Pitch shifting in Web Audio API

Published 2020-02-23
Last updated 2021-06-07
Revisions

Using samples is a quick and easy way to create realistic sounding virtual instruments. We only need a couple of samples, typically recordings of individual notes played on a real instrument, which can then be pitch shifted to play any note. This article will teach you how to create a sample-based instrument using JavaScript and Web Audio API.

Changing the pitch

Let's begin by loading a sample and playing it. We'll use a recording of note C₄ played on harpsichord by pjcohen licensed under CC0 1.0.

const context = new AudioContext();

function loadSample(url) {
  return fetch(url)
    .then(response => response.arrayBuffer())
    .then(buffer => context.decodeAudioData(buffer));
}

function playSample(sample) {
  const source = context.createBufferSource();
  source.buffer = sample;
  source.connect(context.destination);
  source.start(0);
}

loadSample('harpsichord-c4.wav')
  .then(sample => playSample(sample));

How can we modify the pitch of the sample? When looking for available options, detune property of AudioBufferSourceNode seems to be the obvious answer. However, it has a couple of major drawbacks:

Safari does not support detune at all (see WebKit bug 193445).
Firefox does support detune but its range is limited to one octave (see Firefox bug 1624681). This limitation comes from an old specification of Web Audio API so other browsers (or their old versions) may also have the same limitation.

Instead of using detune, we'll use the better supported playbackRate property for pitch shifting. For example, setting playbackRate to 2 will play the sample twice as fast and 0.5 will halve the speed.

function playSample(sample, rate) {
  const source = context.createBufferSource();
  source.buffer = sample;
  source.playbackRate.value = rate;
  source.connect(context.destination);
  source.start(0);
}
playSample(sample, 0.5);

Test different playback rates below:

Make it musical

We can now change the pitch of the sample by changing its playback rate. But which playback rate should we use to play a specific musical note? To answer this, we need to understand how the frequencies of pitches are related to each other.

Let's start with the fundamental relationship between frequencies: an octave. An octave means that the ratio between two frequencies is 2:1. In other words the playback rate for one octave higher is 2 and for two octaves higher it's 4. Likewise, the playback rate for one octave lower is 0.5 and for two octaves lower it's 0.25. We can express this as the following function:

\[\text{playback-rate}(\text{octaves}) = 2^{\text{octaves}}\]

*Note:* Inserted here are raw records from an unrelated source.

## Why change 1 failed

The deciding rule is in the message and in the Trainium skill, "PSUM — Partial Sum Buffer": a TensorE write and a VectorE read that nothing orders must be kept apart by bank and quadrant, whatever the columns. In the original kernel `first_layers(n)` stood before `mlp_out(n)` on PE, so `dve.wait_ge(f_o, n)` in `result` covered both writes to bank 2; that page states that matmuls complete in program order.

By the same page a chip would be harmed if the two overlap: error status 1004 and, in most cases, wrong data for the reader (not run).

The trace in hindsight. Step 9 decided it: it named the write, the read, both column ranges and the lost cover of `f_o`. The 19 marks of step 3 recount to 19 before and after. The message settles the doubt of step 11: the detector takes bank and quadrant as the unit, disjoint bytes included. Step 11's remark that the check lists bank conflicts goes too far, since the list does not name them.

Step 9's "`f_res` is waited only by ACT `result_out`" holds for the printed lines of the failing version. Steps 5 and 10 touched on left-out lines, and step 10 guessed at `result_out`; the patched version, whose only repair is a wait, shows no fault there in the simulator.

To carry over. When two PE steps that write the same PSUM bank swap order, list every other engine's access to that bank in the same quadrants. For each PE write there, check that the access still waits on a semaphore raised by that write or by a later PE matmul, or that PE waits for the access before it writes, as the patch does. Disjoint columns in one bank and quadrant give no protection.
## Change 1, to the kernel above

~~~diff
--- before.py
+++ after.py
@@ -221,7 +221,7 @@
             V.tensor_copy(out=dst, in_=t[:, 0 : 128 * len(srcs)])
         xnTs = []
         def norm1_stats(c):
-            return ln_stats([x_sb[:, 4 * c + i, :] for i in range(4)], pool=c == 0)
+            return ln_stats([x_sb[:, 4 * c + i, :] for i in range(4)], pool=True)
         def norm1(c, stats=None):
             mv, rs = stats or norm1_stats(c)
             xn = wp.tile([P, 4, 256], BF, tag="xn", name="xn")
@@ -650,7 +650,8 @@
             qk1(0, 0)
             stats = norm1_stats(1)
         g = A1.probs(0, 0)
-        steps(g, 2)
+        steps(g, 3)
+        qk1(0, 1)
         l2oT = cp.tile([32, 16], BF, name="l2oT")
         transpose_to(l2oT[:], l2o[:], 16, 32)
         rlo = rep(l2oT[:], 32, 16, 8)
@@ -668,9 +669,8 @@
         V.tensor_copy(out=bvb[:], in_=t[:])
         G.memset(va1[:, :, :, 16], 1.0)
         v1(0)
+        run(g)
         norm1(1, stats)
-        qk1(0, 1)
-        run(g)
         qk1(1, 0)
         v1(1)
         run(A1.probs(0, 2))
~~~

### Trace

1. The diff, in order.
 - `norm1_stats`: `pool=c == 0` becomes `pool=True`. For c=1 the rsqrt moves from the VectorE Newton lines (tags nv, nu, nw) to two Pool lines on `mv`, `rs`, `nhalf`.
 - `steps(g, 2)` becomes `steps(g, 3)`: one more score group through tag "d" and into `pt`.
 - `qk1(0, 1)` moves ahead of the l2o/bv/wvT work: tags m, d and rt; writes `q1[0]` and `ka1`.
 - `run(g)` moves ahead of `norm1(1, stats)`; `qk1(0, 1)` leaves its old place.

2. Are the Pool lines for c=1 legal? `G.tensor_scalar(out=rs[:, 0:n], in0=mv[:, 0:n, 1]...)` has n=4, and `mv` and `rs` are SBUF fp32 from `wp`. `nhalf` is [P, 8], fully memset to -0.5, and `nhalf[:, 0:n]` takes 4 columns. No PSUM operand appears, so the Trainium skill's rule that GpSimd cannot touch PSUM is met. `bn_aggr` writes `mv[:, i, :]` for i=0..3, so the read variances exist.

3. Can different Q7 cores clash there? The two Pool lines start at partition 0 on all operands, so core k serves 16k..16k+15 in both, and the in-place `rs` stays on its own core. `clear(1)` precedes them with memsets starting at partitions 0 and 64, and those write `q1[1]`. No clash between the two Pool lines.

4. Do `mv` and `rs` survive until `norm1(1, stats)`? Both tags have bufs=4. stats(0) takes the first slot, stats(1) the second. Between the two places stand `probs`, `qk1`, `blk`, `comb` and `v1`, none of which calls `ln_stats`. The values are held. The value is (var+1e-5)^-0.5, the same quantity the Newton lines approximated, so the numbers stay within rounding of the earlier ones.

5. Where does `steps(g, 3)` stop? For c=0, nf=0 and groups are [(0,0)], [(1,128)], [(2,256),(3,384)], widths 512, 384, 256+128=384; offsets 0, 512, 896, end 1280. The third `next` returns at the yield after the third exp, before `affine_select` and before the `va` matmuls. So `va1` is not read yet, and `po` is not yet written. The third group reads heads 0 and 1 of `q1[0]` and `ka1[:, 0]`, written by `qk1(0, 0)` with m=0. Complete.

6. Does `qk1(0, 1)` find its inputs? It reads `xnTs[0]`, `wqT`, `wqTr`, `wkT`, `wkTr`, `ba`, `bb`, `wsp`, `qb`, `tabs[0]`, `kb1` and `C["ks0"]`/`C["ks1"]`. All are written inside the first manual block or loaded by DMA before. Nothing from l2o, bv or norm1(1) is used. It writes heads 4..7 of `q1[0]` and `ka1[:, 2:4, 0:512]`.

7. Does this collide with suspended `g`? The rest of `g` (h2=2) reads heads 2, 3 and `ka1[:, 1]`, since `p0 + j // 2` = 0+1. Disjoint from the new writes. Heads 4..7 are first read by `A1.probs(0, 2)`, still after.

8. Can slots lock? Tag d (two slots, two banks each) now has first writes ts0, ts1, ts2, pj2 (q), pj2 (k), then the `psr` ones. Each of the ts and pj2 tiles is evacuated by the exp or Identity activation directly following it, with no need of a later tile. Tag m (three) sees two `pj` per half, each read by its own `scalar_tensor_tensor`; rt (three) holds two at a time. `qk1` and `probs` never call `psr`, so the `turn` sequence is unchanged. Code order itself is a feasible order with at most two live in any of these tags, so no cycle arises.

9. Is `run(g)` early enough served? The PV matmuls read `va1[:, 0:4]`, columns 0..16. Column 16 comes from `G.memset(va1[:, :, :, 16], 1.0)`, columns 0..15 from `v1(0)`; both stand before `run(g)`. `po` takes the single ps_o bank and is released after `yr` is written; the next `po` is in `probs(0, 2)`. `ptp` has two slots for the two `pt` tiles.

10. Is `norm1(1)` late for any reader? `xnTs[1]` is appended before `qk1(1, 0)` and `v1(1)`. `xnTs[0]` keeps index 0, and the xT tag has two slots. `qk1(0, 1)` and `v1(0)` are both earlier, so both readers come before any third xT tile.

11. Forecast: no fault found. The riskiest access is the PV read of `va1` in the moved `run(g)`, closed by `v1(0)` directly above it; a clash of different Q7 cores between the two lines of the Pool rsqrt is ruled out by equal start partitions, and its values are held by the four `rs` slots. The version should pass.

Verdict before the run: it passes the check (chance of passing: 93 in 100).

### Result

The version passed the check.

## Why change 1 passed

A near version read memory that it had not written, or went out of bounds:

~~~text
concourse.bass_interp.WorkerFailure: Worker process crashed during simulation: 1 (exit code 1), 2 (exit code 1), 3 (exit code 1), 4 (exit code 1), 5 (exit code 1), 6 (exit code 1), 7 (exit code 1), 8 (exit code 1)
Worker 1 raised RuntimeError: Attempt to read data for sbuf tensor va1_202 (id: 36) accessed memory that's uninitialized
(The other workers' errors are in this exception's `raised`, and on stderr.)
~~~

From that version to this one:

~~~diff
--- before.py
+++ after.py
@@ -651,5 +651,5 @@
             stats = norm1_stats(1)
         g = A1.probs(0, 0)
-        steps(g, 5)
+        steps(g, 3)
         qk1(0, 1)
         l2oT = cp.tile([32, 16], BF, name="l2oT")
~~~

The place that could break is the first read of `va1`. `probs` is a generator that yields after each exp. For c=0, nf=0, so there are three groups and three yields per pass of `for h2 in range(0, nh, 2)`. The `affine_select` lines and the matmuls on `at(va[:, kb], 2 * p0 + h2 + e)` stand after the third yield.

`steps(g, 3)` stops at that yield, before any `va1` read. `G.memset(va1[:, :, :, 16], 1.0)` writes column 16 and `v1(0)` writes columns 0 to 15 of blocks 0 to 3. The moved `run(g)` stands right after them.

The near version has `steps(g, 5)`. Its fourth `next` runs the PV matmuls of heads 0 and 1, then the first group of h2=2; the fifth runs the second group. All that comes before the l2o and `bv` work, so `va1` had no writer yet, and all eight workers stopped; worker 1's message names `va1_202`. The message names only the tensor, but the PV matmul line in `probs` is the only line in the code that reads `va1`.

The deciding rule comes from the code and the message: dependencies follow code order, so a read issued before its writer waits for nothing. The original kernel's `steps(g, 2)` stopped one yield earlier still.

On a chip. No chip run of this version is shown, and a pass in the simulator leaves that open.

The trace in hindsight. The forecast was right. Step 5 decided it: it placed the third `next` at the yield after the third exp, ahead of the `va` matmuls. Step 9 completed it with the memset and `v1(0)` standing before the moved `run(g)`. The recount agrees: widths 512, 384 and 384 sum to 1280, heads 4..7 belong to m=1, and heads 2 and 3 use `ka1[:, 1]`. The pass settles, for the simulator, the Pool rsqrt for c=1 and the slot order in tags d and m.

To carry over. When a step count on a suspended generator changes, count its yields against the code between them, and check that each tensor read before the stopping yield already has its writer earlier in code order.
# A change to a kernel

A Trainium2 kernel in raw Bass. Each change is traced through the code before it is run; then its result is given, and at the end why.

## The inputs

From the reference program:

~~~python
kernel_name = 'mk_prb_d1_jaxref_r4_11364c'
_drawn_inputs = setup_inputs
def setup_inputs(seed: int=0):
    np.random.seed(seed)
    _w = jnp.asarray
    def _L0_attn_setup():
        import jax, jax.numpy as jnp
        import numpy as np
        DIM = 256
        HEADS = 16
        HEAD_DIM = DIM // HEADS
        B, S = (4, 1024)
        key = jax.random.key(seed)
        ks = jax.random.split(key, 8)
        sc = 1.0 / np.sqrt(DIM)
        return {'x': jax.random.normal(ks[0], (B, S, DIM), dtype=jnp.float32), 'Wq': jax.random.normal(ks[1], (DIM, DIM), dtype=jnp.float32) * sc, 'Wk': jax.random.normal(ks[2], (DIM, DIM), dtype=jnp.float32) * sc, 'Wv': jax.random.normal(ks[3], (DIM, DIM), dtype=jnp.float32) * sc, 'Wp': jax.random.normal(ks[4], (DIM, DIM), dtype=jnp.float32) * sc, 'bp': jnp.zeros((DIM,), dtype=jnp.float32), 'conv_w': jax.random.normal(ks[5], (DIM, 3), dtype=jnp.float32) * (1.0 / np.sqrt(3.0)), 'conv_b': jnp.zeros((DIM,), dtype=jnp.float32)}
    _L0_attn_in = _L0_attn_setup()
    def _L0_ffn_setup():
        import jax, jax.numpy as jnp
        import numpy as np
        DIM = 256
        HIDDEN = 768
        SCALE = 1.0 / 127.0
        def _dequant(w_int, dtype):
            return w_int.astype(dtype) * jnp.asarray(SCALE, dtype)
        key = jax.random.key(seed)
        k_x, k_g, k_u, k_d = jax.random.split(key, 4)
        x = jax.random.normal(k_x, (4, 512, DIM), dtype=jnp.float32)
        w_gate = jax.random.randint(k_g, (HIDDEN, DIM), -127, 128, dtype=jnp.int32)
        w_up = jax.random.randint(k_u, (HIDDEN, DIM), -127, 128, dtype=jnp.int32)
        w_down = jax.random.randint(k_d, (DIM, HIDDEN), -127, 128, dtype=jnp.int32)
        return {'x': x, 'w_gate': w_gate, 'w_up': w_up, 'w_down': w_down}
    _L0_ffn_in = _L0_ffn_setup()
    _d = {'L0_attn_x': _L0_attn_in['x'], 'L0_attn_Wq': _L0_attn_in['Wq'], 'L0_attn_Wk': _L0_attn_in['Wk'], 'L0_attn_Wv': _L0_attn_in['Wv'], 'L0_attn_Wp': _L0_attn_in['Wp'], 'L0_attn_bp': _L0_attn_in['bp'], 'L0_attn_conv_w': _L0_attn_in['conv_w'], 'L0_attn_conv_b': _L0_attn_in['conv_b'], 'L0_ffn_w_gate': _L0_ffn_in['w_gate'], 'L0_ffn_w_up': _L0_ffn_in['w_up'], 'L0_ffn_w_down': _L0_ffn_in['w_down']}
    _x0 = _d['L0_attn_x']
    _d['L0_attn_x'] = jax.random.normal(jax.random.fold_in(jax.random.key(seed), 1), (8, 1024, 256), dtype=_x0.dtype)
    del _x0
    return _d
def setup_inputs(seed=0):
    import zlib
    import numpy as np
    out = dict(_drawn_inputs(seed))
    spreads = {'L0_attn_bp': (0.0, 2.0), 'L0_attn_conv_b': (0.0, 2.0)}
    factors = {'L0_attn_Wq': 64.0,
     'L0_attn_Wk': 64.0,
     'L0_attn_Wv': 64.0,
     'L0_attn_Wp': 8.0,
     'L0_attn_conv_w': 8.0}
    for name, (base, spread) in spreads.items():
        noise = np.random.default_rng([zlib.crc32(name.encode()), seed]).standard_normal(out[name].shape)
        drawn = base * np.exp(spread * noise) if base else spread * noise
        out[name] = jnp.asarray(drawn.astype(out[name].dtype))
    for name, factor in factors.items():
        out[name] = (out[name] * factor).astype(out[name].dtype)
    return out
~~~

In western music each octave is divided into 12 equal parts called semitones. This can be expressed with a small modification to the previous function:

\[\text{playback-rate}(\text{semitones}) = 2^{\text{semitones}/12}\]

Typically, we think in terms of absolute pitches like C₄ or D₄. We can represent these pitches as MIDI notes 60 and 62. Now it's easy to calculate their difference of 2 semitones. In general the playback rate required to play MIDI note \(a\) using a sample of MIDI note \(b\) is the following:

\[\text{playback-rate}(a,b) = 2^{(a-b)/12}\]

Let's turn this into code:

function playSample(sample, sampleNote, noteToPlay) {
  const source = context.createBufferSource();
  source.buffer = sample;
  source.playbackRate.value = 2 ** ((noteToPlay - sampleNote) / 12);
  source.connect(context.destination);
  source.start(0);
}
playSample(sample, 60, 62);

Now we can use this function to build complete musical instruments. Try out the harpsichord below by clicking or tapping the keys or by using your computer's keyboard (first move focus by clicking or tabbing, then play starting from Q or Z keys on QWERTY keyboard):

If you're interested, check out the source code for the harpsichord.

Sometimes we need smaller intervals than a semitone, for example to implement vibrato or pitch bending. A commonly used unit for this is cent which is also used by the detune property. There are 100 cents in a semitone, so calculating the playback rate is straightforward:

\[\text{playback-rate}(\text{cents}) = 2^{\text{cents}/1200}\]

However, it's easy to convert cents to (decimal) semitones, so we don't need to rewrite our code in order to use cents:

let bend = 10; // 10 cents = 0.1 semitones
playSample(sample, 60, 62 + bend / 100);

Development ideas

There are many ways to improve upon the implementation presented here:

Using just a single sample can create a dull sound especially when it's pitch shifted considerably. For more realistic result, it's a good idea to use multiple samples of different notes and pitch shift the closest one to play a note.
Adding dynamics, i.e. playing a note hard or softly, is another way to increase the realism and expressiveness of an instrument. Dynamics can faked by changing the volume but for better result multiple samples of different velocities should be used.
Using Web MIDI API the instrument could be played on a physical MIDI keyboard.

Finally, there are many sound synthesis techniques like filters and envelopes which can be used, with or without samples, to create more varied and interesting sounds.